Currently only one repository on its master branch is supported, what makes it very hard to support a GIT flow in a team.
The LCM is definitely worth a separate blog post, stay tuned. For now, I leave it with some nice pictures of one of the most attractive functions: you can automatically install additional products:
Repository for Binaries
After having downloaded binaries and licenses
Day 2 action for an existing “Environment”
you just can add additional products to an installation
Select products to add
Here you can see vROPs and vRLI is already added, vRNI could be added to this “environment”.
VMware Identity Manager
The full product as a separate instance. We will do in depth testing with our SAML federations and are hoping for JIT capabilities.
I am delighted with the new version! It is not lagging the cloud version and brings a lot of important improvements: the refactoring has been completed (no IaaS server and agents), the API is much cleaner, and the artefacts are kept in simple yaml formats. The GIT integration is at least a very good start, especially the one for vRO (two way synch).
The easy installer is simply awesome. It makes it very easy to do a setup even of a cluster.

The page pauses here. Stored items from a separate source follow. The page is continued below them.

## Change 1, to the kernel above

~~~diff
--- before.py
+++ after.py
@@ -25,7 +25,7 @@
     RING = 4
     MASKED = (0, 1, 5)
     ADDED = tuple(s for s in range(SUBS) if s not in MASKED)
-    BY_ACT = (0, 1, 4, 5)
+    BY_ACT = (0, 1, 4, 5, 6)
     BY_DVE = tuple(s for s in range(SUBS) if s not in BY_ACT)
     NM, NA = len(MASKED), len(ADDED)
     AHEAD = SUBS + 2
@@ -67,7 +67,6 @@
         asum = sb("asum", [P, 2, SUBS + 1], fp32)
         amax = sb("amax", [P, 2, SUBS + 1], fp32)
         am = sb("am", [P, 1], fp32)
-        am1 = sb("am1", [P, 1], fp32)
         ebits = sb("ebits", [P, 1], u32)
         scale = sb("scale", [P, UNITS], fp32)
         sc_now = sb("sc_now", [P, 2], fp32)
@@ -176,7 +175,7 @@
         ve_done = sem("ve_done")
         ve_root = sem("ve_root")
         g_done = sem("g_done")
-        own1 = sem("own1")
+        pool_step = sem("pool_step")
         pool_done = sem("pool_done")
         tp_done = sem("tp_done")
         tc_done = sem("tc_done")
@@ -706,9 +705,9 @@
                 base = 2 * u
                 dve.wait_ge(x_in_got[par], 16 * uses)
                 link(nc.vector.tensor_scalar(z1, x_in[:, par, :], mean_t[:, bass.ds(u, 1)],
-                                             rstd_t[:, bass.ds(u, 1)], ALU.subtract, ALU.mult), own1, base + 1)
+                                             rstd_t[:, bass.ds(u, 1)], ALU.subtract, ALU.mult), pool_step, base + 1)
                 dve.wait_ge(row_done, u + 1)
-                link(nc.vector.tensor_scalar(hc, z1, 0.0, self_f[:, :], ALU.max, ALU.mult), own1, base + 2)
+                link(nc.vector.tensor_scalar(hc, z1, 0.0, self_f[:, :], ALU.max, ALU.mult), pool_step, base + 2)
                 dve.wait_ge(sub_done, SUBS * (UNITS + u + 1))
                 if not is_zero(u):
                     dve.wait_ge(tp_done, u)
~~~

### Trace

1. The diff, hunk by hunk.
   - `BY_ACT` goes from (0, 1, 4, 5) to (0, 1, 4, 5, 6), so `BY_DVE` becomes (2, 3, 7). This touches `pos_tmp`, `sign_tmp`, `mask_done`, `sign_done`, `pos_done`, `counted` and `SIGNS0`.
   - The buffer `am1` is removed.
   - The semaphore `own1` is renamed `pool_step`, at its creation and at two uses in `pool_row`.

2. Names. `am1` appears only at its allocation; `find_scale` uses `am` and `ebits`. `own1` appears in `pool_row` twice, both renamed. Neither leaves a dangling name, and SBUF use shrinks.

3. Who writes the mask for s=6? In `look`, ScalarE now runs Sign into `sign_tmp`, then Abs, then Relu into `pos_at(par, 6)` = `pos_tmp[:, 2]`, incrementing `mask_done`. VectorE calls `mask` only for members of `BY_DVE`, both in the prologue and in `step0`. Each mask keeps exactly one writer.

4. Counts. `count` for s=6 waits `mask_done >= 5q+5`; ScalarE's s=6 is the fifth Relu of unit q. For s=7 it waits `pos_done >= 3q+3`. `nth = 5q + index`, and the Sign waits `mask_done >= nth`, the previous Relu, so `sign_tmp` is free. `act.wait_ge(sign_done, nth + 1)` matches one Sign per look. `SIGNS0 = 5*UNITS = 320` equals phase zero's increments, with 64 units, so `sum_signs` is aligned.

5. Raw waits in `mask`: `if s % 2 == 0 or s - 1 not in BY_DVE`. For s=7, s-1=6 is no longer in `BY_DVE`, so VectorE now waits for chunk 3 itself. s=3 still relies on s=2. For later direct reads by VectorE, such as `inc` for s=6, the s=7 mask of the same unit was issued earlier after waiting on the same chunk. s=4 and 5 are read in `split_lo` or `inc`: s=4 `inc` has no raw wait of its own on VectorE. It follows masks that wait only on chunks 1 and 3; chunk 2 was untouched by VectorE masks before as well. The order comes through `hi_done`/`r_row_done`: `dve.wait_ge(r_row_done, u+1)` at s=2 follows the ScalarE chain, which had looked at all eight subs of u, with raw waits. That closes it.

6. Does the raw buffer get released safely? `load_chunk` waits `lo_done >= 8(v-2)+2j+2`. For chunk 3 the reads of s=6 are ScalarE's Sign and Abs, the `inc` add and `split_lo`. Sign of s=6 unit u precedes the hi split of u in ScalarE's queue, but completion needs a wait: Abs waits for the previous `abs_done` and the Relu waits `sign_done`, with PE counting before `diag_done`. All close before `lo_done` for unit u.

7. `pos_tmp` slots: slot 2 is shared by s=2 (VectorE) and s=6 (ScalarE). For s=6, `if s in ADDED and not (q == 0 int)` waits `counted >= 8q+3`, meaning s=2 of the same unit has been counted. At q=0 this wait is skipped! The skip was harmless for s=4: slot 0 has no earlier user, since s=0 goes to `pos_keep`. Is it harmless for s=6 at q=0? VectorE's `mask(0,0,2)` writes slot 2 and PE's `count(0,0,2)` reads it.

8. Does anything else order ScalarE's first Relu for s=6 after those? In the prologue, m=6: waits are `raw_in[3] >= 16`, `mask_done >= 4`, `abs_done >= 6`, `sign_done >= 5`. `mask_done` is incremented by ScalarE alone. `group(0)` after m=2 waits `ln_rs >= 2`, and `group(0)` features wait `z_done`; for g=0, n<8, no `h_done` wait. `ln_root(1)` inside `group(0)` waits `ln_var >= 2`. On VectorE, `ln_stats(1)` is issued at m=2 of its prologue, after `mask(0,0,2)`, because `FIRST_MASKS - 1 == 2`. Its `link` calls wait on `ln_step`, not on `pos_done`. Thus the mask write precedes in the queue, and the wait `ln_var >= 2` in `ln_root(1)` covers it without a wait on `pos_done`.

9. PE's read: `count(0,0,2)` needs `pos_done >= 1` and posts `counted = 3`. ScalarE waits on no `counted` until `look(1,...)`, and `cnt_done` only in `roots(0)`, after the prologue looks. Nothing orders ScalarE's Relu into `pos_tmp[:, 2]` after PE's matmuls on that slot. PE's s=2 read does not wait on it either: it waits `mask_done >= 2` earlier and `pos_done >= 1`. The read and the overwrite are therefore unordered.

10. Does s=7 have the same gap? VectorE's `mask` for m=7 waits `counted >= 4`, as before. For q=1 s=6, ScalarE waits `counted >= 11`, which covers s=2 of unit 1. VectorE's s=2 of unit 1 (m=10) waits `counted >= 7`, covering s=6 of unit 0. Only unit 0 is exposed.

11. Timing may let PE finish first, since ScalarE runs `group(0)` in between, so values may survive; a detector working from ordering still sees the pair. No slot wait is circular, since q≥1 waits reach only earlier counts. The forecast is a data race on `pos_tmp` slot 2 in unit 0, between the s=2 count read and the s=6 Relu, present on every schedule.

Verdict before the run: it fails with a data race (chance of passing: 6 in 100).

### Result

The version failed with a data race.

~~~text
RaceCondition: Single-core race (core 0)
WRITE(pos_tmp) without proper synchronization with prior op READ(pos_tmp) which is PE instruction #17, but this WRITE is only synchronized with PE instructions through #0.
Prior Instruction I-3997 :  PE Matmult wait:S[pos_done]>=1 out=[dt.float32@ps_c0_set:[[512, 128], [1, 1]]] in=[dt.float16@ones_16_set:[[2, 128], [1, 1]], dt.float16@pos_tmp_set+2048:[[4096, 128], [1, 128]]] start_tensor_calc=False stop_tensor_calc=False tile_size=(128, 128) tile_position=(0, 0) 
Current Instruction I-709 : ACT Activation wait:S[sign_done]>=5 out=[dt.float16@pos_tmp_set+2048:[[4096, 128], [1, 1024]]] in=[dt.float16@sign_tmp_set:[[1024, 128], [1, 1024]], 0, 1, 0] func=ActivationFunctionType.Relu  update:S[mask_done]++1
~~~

I’m looking to see further integration of the products over LCM in cloud foundation – this could be an approach to solve multi-tenancy requirements on a service provider level as multi-instance automated installations.
Of cause I have a huge wish list as always… and I’m looking forward to continue the very fruitful collaboration within the design partner program and many f2f discussions with the responsibles for the product development. One thought from my side right away: I hope VMware is building their products compatible to project pacific (drink your own champage!) and does not use appliances but pure K8s deployments for all of their on-prem products. I was very pleased to see vRA 8 completely revamped to k8s – let’s keep the pace!